■ EXERCISE ■
Transcribe the listing from its top line through the line with "### Where does". Keep it exact, both ends included, and add nothing.

■ DATA SHOWN ■
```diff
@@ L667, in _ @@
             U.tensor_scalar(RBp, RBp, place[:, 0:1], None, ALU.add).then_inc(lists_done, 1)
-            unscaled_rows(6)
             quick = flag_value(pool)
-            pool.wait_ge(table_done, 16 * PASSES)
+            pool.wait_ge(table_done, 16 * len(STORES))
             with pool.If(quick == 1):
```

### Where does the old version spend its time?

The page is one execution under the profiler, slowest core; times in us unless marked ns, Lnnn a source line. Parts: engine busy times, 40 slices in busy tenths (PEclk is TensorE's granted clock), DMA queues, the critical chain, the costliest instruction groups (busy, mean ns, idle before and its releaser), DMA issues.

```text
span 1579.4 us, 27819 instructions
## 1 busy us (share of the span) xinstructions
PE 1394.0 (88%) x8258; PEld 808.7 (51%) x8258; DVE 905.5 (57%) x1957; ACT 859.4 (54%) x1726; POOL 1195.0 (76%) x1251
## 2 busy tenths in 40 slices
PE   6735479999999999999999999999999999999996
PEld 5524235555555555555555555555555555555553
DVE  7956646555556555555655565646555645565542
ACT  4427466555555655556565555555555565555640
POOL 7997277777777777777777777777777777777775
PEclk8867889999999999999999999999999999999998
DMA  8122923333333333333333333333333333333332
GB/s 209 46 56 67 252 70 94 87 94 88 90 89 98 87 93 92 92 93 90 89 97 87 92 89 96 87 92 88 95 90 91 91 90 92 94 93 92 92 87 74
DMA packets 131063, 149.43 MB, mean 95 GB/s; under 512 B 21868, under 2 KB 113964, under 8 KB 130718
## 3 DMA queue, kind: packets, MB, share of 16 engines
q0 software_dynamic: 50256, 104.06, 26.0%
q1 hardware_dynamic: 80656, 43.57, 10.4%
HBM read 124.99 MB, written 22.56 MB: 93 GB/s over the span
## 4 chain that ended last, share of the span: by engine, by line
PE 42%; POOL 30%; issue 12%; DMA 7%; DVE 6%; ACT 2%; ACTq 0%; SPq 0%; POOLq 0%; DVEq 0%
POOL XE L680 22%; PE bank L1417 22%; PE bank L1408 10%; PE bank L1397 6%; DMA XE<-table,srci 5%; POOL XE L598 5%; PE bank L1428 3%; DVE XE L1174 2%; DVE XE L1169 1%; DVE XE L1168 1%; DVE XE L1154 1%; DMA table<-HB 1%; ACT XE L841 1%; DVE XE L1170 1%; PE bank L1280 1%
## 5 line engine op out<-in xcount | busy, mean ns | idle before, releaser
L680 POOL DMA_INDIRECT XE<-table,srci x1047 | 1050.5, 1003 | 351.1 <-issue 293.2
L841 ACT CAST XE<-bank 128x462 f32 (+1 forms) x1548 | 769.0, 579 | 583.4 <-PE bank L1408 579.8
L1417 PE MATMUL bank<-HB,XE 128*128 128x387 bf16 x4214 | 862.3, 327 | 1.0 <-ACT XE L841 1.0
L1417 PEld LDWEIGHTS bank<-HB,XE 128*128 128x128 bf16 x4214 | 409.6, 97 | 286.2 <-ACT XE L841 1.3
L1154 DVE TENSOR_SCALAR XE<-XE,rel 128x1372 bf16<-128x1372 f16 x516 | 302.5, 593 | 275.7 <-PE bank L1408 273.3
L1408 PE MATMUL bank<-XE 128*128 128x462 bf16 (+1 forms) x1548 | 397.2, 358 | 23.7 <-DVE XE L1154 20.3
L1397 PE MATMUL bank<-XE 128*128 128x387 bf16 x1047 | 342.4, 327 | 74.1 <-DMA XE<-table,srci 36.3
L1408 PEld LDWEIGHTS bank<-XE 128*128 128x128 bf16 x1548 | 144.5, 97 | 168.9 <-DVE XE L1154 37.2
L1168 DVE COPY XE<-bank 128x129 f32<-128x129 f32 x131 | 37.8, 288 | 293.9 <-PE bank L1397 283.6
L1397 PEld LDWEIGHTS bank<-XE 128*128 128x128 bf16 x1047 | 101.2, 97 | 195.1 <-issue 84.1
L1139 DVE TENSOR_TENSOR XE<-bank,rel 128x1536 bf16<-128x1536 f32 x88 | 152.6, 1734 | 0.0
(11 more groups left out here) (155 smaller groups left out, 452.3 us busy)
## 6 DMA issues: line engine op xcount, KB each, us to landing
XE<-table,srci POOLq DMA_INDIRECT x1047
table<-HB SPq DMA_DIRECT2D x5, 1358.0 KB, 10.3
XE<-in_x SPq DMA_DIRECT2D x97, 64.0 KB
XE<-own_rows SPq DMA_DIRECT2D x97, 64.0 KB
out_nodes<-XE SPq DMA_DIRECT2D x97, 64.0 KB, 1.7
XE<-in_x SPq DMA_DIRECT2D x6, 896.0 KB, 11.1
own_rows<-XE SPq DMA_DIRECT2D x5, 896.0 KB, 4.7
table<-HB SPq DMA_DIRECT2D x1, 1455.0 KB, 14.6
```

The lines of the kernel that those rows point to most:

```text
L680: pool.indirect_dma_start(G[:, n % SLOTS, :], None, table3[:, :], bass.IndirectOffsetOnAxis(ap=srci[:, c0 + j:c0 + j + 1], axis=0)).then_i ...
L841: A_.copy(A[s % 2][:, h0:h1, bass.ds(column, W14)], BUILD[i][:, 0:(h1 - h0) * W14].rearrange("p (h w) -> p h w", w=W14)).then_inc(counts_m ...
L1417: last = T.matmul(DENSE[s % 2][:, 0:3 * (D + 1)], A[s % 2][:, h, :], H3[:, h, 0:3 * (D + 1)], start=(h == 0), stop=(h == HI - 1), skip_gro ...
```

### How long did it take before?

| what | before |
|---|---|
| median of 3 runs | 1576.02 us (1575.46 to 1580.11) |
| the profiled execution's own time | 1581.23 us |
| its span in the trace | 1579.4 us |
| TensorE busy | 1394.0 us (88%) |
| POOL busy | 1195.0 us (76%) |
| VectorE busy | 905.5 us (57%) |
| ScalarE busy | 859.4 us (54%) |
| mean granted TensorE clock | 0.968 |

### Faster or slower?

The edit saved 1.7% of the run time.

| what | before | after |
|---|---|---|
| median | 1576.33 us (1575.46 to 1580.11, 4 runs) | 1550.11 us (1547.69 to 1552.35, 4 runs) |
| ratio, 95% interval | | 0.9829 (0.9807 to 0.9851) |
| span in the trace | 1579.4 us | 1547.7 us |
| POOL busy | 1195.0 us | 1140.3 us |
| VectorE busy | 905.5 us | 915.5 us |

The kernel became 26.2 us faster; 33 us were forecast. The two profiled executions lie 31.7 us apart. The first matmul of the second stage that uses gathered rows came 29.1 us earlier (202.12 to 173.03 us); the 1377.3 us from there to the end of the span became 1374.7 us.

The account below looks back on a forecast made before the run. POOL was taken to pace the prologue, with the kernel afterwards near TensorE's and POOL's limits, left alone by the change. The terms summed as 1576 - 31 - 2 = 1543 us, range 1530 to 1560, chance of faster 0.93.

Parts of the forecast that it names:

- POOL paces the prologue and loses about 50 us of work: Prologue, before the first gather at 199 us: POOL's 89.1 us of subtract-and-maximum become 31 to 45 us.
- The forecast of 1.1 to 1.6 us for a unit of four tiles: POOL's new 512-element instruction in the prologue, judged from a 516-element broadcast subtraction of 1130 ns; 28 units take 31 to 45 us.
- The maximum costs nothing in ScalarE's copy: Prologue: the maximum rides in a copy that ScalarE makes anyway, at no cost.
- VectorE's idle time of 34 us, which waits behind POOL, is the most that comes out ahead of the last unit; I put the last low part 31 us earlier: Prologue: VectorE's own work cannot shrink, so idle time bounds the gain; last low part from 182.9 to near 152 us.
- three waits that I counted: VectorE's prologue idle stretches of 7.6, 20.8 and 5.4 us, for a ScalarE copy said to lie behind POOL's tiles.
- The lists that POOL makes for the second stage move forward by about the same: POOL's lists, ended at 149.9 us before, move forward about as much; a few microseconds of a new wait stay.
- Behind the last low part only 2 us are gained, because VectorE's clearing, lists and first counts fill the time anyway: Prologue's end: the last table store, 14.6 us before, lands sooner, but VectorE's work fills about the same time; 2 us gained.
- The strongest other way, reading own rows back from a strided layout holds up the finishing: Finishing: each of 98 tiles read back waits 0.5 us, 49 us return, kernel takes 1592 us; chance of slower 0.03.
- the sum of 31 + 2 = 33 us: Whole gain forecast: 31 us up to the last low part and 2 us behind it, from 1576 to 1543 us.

■ RESPONSE BELOW ■
```diff
@@ L667, in _ @@
             U.tensor_scalar(RBp, RBp, place[:, 0:1], None, ALU.add).then_inc(lists_done, 1)
-            unscaled_rows(6)
             quick = flag_value(pool)
-            pool.wait_ge(table_done, 16 * PASSES)
+            pool.wait_ge(table_done, 16 * len(STORES))
             with pool.If(quick == 1):
```

### Where does the old version spend its time?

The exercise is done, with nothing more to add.